ABD’nin yeni taktikleri
Şimdilerde ABD bu yapılarla çalışmanın yollarını arıyor ve burada da kendi çıkarını gözetiyor. Bunun en iyi yolu da yönetim erkini ele geçirmektir. Eğer yapamıyorsa imha etme, atıl bırakma yoluna gitmeye çalışmaktadır. Ve bunu da ilk ve en etkili biçimiyle Kürtler üzerinde gerçekleştirmektedir. Örneğin Öcalan’a tecrit uygulanması, en çok ihtiyaç duyulan dönemde sesinin kesilmesi, Ortadoğu planlamalarına müdahalesinin engellenmesi, PKK yöneticileri için para ödülü konularak kriminalize edilmesi, Rojava ve Şengal’de PKK’lilerin çıkarılması iddiasıyla yönetim yapısına müdahale etmesi. Rojava’da ENKS’yi, Şengal’de YBŞ’nin dağıtılıp desteklediği Irak, Başur ve TC ortak anlaşmasını dayatması. Yine Rojava’da bazı bölgelerin işgal edilmesi ve Rojava, Şengal ve Maxmur’da suikastler, HPG alanlarının işgal edilmesi için de ABD’nin açık onayı görülmektedir. Çünkü TC’nin her uçağı kalktığı anda ABD eliyle bilinmekte ve görülmektedir. Saldırıları, zararları ve eylemlerinin bütün detayına hakimler. Dolayısıyla tüm saldırılar ABD onaylıdır diyebiliriz.
Özgürlük mümkün
ABD doğuda Taliban, Batı’da Arap milliyetçiliği ve Sünni radikalizmi ve NATO müttefiki Türkiye ve Avrupalı güçler eliyle ablukaya alınmış Başur eliyle İran’ı çevrelemek, bağımlı kılacak müzakerelere zorlamak için stratejik planlar yapmaktadır. İran’ın kontrol edilmesi aynı zamanda Haşdi Şabi, Hizbullah ve Hamas’ın da kontrolü anlamına gelmektedir.
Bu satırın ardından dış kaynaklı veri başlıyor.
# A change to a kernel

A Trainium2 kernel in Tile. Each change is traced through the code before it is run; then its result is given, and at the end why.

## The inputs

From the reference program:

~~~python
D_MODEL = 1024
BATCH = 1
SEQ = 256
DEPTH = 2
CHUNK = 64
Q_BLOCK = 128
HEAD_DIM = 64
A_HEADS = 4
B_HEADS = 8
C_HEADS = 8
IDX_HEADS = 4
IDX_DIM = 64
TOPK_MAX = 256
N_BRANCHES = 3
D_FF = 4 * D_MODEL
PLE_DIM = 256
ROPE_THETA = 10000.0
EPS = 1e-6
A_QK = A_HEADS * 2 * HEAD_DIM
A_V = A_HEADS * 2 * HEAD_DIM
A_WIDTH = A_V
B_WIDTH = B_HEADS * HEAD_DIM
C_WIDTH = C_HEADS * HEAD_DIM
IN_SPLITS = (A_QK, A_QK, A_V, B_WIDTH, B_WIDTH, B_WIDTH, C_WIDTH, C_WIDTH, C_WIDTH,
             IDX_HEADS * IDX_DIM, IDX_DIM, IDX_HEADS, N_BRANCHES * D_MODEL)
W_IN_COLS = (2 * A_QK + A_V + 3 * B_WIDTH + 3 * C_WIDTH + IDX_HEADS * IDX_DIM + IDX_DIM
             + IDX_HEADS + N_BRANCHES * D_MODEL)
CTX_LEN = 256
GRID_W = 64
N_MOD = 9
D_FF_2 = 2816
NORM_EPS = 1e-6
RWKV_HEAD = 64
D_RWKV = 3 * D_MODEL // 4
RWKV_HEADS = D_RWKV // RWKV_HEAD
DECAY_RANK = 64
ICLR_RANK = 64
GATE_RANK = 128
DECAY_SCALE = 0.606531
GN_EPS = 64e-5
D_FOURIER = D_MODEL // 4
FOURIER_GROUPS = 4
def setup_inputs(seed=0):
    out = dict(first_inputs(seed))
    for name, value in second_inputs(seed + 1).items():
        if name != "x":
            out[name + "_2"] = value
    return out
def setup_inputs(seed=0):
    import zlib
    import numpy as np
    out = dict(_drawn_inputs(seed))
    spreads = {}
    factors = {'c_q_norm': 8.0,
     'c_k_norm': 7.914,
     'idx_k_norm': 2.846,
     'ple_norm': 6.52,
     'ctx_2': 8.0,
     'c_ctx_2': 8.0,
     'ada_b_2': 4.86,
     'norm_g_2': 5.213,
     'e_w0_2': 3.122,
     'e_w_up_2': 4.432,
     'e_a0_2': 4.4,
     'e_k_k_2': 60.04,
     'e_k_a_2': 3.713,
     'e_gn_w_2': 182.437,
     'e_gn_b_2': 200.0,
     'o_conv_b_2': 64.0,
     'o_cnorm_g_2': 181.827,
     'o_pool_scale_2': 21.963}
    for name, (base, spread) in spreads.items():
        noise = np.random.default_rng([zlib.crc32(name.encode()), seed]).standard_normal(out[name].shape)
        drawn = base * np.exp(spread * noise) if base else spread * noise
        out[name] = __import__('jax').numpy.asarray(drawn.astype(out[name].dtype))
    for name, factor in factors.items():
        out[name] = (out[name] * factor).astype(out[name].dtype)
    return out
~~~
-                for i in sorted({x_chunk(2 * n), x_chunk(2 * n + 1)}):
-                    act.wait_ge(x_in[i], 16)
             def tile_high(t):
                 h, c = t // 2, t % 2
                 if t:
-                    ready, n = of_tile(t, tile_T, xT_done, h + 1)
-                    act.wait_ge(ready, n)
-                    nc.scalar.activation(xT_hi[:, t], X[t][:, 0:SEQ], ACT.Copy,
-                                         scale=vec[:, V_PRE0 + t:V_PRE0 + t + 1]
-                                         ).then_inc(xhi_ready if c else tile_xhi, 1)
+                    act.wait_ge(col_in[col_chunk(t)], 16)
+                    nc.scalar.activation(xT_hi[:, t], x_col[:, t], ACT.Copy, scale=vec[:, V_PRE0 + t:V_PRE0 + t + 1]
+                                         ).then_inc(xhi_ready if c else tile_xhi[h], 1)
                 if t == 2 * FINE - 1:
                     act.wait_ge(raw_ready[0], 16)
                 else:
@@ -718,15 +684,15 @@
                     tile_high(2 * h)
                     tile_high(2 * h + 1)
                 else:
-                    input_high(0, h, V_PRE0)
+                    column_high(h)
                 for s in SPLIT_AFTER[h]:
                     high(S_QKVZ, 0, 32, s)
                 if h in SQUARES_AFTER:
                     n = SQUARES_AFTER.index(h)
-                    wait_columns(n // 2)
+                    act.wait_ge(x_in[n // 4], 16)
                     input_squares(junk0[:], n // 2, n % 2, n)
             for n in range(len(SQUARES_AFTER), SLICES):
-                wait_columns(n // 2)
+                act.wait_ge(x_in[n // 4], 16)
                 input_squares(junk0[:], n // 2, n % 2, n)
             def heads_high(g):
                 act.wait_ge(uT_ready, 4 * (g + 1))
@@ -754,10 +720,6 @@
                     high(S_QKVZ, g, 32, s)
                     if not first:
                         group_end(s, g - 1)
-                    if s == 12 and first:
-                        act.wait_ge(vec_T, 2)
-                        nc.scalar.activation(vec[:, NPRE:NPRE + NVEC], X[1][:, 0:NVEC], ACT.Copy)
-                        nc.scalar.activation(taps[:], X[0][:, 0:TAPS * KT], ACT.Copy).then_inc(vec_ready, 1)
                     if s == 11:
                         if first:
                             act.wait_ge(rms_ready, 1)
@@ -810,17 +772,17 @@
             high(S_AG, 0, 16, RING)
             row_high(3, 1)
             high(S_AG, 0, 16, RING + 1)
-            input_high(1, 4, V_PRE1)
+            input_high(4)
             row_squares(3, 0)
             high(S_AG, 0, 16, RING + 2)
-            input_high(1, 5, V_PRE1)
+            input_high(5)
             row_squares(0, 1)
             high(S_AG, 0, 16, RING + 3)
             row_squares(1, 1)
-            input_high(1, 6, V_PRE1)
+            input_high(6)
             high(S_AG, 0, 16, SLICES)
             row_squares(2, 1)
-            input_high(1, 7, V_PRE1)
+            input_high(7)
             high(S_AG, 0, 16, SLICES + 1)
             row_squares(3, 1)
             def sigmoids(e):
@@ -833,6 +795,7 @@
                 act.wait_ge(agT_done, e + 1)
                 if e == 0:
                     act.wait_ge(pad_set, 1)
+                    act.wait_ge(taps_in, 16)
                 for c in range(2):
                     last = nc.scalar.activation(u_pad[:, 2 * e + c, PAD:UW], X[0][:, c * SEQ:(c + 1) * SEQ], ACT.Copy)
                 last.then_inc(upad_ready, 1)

Bu imkanlar dahilinde planlama yapan ABD’nin hazmedemediği Kürt özgürlük hareketidir.
Özgürlük hareketinin bulunduğu alanlarda kurumsal yapılanma, toplumsal katılım, öz savunma bağlamında çok olumlu gelişmeler var iken, bunu görmezden gelen ve müdahale etmek isteyen ABD’li diplomatlar YNK’deki taht kavgasına aracılık ediyor, bölgesini idare etmekte aciz, maliye, peşmerge ve kurumsal yapıyı birleştirmeyi beceremeyen, ekonomik kriz içinde olan, toplumsal prestiji bitmiş yönetimi ayakta tutmak için özel çaba sarf etmektedir. Özgürlük hareketine karşı zorla ayakta tutmaya çalıştığı bu yapıya diplomatik, politik, askeri destek verilmektedir.
Oysa eğer özgürlük hareketinin dinamiklerini kabul ederse Suriye’de Kürtler, Sünni Araplar, Dürziler, Şiiler, Alevi/Nusayri Araplar arasında kantonal/federal bir yönetime geçerek ademi merkezi yapılar ile demokratik bir sisteme geçebilecektir. Benzer şekilde Irak’taki tartışmalı bölgeler, Şengal, Kerkük, Musul, Germiyan veya Federal bölge sınırlarında Halepçe, Soran ve Behdinan bölgeleri hakeza Sünni ve Şii bölgeleri de federal/kantonal yöntemlerle çözüme kavuşabilir, ABD’nin sözde çözümlerinden daha tutarlı, katılımcı ve uzlaşmacı yöntemdir. Hakeza demokratik katılımda, insanlar inançları ekseninde rahatlıkla örgütlenebilecekleri, bilgiye özgürce ulaşabilecekleri ve tartışacakları için mezhepsel yapılar, tarikatlar, cemaatler ve aşiretsel yapılar gereksizleşecek, uzatmalı olan bu kurumlar tarihe gömülecek, demokratik katılımcı bir toplum oluşacaktır. Elbet bu değişim dinamizmi bilinçli olarak engellenmektedir. Çünkü böylesi bir durumda gereksiz kalacak ABD ve Batılı müttefikleri, tabii ki halkın kendi dinamikleriyle oluşacak yapıya karşı koymakta özgürlük hareketinin insanlığa olumlu katkısını engellemektedirler. Bütün zorluklara rağmen eğer bir yarılma yaratılmış ve özgürlük namına birtakım değerler oluşturulmuş ise umut etmek, siyasal, sosyal, entelektüel bütün cephelerde ayakta durmak, mücadele etmek gerek. Çünkü özgürlüğün zaferi mümkün.